# WORK ITEM
Only lines holding the string "shift" are wanted; copy each one from the material.

# PROVIDED INFORMATION
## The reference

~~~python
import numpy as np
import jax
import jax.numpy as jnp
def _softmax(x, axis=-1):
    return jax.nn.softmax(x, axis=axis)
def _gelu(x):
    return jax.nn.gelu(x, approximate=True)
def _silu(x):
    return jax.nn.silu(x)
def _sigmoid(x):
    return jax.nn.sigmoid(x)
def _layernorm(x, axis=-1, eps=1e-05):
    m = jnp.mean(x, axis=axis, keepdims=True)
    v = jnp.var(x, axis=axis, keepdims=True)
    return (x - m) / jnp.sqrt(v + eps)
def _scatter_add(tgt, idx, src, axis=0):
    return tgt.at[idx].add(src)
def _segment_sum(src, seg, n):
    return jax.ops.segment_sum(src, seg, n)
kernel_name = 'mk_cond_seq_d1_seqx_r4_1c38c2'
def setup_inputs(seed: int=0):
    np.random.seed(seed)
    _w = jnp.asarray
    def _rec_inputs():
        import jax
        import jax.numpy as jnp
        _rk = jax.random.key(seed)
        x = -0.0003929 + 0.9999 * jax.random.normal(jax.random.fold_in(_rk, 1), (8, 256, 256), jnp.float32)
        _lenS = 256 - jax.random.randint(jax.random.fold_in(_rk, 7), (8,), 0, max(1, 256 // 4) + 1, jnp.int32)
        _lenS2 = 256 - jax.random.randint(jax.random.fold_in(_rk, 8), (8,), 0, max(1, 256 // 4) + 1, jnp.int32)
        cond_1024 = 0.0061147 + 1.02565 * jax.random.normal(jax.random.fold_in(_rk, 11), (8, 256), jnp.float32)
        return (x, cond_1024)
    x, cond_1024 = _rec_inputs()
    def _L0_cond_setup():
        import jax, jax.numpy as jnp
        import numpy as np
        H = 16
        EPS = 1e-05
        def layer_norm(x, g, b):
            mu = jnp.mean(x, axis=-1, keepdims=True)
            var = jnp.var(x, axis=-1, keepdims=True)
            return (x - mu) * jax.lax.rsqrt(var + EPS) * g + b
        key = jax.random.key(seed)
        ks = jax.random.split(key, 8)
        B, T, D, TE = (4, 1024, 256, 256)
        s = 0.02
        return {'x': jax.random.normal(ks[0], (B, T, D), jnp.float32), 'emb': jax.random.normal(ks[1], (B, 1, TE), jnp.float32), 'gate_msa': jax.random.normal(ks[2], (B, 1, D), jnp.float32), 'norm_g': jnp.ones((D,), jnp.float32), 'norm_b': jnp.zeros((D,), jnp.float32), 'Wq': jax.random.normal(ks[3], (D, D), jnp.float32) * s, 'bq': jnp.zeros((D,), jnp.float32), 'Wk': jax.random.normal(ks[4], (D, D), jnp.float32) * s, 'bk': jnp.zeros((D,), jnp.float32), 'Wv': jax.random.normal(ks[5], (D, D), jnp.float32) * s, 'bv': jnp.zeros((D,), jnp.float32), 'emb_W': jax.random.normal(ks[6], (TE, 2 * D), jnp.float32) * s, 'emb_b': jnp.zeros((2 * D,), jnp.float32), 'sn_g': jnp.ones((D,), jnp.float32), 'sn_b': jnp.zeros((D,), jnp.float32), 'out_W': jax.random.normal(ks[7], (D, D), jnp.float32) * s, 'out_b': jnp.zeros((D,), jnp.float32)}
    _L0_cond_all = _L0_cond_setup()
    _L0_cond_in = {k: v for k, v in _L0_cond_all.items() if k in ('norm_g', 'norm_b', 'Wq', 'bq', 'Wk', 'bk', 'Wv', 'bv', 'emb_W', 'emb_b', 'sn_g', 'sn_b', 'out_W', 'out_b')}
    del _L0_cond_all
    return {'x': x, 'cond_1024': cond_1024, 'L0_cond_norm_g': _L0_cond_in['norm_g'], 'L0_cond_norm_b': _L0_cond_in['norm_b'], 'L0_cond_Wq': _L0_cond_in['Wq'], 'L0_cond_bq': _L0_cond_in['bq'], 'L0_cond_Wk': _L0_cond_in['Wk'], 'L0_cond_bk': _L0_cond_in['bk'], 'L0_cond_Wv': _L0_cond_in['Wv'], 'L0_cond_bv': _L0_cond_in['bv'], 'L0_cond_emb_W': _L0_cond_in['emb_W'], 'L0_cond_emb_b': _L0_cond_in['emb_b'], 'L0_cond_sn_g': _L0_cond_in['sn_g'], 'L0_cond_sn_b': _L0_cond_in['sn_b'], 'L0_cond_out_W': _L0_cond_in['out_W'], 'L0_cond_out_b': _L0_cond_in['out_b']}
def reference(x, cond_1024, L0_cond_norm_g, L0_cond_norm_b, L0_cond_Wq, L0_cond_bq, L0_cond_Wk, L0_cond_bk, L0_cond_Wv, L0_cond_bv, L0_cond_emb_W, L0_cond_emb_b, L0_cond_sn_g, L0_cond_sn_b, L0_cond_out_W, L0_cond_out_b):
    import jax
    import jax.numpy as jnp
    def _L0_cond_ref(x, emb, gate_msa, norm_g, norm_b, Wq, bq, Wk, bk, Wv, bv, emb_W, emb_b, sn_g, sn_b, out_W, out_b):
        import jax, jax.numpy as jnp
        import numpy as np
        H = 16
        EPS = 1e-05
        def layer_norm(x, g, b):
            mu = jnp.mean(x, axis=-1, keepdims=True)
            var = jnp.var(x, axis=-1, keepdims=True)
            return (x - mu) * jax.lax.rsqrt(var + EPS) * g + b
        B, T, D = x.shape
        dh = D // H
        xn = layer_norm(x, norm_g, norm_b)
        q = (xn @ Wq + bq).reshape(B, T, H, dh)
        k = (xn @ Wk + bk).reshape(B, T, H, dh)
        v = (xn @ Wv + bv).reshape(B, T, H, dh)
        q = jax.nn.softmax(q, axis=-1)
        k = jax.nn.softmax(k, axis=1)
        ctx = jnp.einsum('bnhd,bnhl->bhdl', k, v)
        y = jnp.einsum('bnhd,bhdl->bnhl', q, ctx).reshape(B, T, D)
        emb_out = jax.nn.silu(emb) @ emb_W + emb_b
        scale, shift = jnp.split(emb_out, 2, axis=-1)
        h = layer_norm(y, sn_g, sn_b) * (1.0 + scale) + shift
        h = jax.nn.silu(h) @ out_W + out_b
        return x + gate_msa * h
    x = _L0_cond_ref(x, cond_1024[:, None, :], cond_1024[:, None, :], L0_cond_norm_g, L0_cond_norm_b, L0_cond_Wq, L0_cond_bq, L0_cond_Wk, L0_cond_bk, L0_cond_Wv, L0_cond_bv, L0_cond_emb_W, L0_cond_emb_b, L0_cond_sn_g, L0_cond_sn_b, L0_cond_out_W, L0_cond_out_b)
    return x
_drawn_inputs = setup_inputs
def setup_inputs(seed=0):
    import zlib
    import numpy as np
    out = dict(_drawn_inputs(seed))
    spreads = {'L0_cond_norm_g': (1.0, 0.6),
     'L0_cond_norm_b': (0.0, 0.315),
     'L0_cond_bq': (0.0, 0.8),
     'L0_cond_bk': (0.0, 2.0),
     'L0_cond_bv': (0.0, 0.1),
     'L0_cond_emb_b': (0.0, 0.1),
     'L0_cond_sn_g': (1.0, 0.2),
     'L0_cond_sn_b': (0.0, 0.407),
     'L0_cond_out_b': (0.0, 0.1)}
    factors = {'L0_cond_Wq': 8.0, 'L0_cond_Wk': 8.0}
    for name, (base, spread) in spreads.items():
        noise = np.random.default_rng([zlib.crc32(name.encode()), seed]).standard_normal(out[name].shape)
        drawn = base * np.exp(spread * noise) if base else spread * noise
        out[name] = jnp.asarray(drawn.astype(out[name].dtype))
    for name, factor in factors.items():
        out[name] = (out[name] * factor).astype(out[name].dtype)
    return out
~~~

# YOUR RESPONSE
        scale, shift = jnp.split(emb_out, 2, axis=-1)
        h = layer_norm(y, sn_g, sn_b) * (1.0 + scale) + shift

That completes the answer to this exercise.